Of the 4288 pages we tested on the site over the past 90 days, 336 page(s) resulted in malicious software being downloaded and installed without user consent. The last time Google visited this site was on 2013-02-04, and the last time suspicious content was found on this site was on 2013-02-03.
Malicious software is hosted on 3 domain(s), including ads.zitaholdings.com/, openx.org/, d1.rumbaypelo.com/.
1 domain(s) appear to be functioning as intermediaries for distributing malware to visitors of this site, including openx.org/.
This site was hosted on 7 network(s) including AS36408 (PANTHER), AS31133 (MF), AS6854 (SYNTERRA).
http://safebrowsing.clients.google.com/safebrowsing/diagnostic?client=Firefox&hl=en-US&site=http://articles.latimes.com/2013/feb/01/science/la-sci-living-crystals-20130202
"Covert military, espionage, or sabatoge operations designed to deceive in such a way that the operations appear as though they are being carried out by other entities may be described as being carried out by 'false flack'. Operations carried during peace-time by civilian organisation, as well as covert government agencies, may by extension be called 'false flack' operations if they seek to hide the real organisation behind an operation."
"The NYT electronic break-in was a catalyst for a debate about the effectiveness of antivirus software. There are broadly three camps to this discussion: Defenders of the continuing usefulness of the technology argue that it's necessary but insufficient. You need antivirus, and not just on the desktop, along with intrusion prevention, monitoring and other layers of protection".
What we need is for the integrated innovators to come up with a design for a 'computer` that doesn't execute code when the end-user clicks on a URL or opens an email attachment ...
I noticed a topic of people talking about China being scary today.
You are correct. But here is how the war would go.
China big a heck. U.S. big as heck. The U.S has the tech/war weapons to pull it off. But somewhere along the line I feel atomic weapons would be used. And thats the scary part.
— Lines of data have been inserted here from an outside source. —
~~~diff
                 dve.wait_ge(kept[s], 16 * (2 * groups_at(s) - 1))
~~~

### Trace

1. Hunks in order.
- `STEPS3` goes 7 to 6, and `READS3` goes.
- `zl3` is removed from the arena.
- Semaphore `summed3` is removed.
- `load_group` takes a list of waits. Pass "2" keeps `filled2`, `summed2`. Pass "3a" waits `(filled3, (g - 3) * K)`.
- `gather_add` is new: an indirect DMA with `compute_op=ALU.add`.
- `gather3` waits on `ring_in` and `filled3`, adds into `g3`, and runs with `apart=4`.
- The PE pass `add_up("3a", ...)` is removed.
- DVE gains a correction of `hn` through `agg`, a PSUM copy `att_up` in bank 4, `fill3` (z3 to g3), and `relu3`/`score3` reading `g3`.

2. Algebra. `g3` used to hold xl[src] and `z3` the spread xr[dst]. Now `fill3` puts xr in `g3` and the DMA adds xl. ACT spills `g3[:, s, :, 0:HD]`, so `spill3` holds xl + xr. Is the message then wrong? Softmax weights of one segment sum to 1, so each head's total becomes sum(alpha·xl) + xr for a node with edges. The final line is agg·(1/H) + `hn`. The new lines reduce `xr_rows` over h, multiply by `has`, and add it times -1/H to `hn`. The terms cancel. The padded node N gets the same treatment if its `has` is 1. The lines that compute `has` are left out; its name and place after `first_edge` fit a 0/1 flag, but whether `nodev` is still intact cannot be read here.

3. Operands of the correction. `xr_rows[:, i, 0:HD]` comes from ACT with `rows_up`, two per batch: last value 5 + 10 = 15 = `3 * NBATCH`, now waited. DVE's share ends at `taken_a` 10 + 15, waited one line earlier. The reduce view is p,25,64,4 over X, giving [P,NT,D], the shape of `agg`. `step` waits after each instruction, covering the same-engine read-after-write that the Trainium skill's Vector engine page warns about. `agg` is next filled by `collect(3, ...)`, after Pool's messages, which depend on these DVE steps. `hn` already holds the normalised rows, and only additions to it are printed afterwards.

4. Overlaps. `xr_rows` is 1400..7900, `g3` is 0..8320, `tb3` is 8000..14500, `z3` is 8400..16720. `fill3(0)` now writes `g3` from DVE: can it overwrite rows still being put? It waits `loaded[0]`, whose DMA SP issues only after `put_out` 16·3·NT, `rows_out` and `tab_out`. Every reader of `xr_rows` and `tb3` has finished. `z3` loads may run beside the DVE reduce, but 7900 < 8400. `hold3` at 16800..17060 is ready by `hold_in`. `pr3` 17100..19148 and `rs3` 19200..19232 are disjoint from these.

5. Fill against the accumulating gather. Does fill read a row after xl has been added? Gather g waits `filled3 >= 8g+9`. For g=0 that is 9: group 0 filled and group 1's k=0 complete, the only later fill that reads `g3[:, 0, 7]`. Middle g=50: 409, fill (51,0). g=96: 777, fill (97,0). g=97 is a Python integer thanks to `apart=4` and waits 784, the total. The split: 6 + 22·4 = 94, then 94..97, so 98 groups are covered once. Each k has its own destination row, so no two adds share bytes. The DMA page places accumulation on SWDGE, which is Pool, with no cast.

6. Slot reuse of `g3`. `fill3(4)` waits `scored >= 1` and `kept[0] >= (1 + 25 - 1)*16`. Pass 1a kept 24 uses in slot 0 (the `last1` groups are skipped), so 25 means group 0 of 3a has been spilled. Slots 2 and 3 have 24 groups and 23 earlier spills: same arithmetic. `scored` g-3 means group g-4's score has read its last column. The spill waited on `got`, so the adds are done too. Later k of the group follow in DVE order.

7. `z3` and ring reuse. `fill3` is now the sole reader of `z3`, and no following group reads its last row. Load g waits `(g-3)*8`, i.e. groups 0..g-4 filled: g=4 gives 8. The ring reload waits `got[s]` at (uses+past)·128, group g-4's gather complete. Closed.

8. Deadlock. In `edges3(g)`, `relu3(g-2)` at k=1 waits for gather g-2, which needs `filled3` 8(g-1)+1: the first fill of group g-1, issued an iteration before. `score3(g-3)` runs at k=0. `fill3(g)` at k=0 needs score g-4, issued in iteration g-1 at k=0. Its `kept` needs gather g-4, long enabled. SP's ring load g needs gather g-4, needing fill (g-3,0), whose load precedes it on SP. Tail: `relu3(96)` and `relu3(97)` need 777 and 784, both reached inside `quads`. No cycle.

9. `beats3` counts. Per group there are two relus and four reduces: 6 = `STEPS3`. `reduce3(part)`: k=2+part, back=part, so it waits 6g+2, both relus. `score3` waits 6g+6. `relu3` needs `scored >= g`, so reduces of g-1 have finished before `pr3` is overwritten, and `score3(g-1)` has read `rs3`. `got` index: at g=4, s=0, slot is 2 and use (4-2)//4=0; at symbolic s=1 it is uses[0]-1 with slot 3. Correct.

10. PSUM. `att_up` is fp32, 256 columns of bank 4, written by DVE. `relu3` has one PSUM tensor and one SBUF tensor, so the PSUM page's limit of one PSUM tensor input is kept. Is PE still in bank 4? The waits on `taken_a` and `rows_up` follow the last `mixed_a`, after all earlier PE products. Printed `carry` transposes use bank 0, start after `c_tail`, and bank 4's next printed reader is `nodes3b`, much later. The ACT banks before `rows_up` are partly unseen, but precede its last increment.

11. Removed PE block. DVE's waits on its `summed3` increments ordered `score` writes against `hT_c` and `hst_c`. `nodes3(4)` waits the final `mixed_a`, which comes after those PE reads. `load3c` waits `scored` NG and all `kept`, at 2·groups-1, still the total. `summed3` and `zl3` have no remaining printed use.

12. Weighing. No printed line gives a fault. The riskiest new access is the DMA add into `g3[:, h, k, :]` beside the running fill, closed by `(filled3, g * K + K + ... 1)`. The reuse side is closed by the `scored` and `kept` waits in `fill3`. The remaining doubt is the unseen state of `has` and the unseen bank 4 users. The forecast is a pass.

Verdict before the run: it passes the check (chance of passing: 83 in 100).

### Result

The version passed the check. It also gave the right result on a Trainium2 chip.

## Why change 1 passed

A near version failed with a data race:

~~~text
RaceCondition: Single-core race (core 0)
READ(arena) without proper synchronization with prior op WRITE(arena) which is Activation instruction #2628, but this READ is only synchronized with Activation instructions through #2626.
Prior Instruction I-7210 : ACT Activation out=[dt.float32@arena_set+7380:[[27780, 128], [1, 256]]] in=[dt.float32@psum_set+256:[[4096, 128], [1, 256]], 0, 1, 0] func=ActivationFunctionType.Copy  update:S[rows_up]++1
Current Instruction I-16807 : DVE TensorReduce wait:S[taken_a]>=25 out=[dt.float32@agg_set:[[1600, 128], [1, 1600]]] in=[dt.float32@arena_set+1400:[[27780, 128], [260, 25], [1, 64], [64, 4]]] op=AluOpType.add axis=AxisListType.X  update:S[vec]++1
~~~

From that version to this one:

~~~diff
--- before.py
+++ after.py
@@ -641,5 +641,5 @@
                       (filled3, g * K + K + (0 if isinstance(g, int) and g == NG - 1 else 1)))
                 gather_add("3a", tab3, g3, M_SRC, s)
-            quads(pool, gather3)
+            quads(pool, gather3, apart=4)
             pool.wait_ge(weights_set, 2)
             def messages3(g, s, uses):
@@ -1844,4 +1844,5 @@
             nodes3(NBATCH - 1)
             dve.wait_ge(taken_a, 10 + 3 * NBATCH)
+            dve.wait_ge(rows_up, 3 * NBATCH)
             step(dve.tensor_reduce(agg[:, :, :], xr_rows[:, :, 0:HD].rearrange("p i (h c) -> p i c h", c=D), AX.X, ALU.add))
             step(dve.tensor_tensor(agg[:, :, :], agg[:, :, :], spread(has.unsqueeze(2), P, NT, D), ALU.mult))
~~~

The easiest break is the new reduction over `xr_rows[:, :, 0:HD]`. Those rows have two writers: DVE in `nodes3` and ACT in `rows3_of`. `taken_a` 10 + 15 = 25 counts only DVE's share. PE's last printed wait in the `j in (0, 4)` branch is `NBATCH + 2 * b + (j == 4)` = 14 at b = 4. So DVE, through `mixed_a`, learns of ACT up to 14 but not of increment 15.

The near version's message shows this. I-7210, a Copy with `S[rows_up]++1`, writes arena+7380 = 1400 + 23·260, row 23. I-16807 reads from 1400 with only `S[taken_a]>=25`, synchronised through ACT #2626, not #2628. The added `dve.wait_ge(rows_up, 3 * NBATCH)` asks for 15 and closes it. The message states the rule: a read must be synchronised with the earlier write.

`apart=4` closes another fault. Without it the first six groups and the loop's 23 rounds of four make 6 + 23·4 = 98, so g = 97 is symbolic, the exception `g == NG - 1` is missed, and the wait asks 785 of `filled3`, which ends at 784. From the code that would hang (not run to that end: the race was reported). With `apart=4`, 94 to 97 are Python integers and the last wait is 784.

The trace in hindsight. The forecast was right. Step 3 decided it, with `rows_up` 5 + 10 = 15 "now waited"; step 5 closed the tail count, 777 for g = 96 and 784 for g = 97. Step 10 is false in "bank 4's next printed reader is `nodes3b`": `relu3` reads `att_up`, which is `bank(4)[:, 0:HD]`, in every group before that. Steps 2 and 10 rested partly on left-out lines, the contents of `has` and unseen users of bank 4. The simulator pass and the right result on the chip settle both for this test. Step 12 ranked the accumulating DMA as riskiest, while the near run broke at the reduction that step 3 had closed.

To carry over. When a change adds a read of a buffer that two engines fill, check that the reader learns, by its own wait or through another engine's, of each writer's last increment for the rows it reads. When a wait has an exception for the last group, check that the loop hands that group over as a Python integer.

So back in the olden days when I worked for a email security company I was shown a spreadsheet. This spreadsheet contained a list of companies who had been targeted with a number of different trojans (which we were stopping). So far all a bit normal. However, alongside the list of companies and the trojans we also had a list of the IPs being used to relay the malware.... This made things a little bit more interesting as we started to see patterns linking the IPs being used (yes I know that they were all open relays and compromised machines but they were the SAME open relays and compromised machines over and over again) and the target companies.
Cut a long story short we fiddled around a bit and came up with a list of companies we were pretty sure were being attacked by the same group of people. Obviously I can't name names but given the variety of targets including defence, governments, paint manufacturers (owned by chemical companies), and also media & certain charities it was pretty bleeding obvious who the bad guys were.
Its not a question of "have you been owned?" but more "How long did it take you to find out you had been owned????"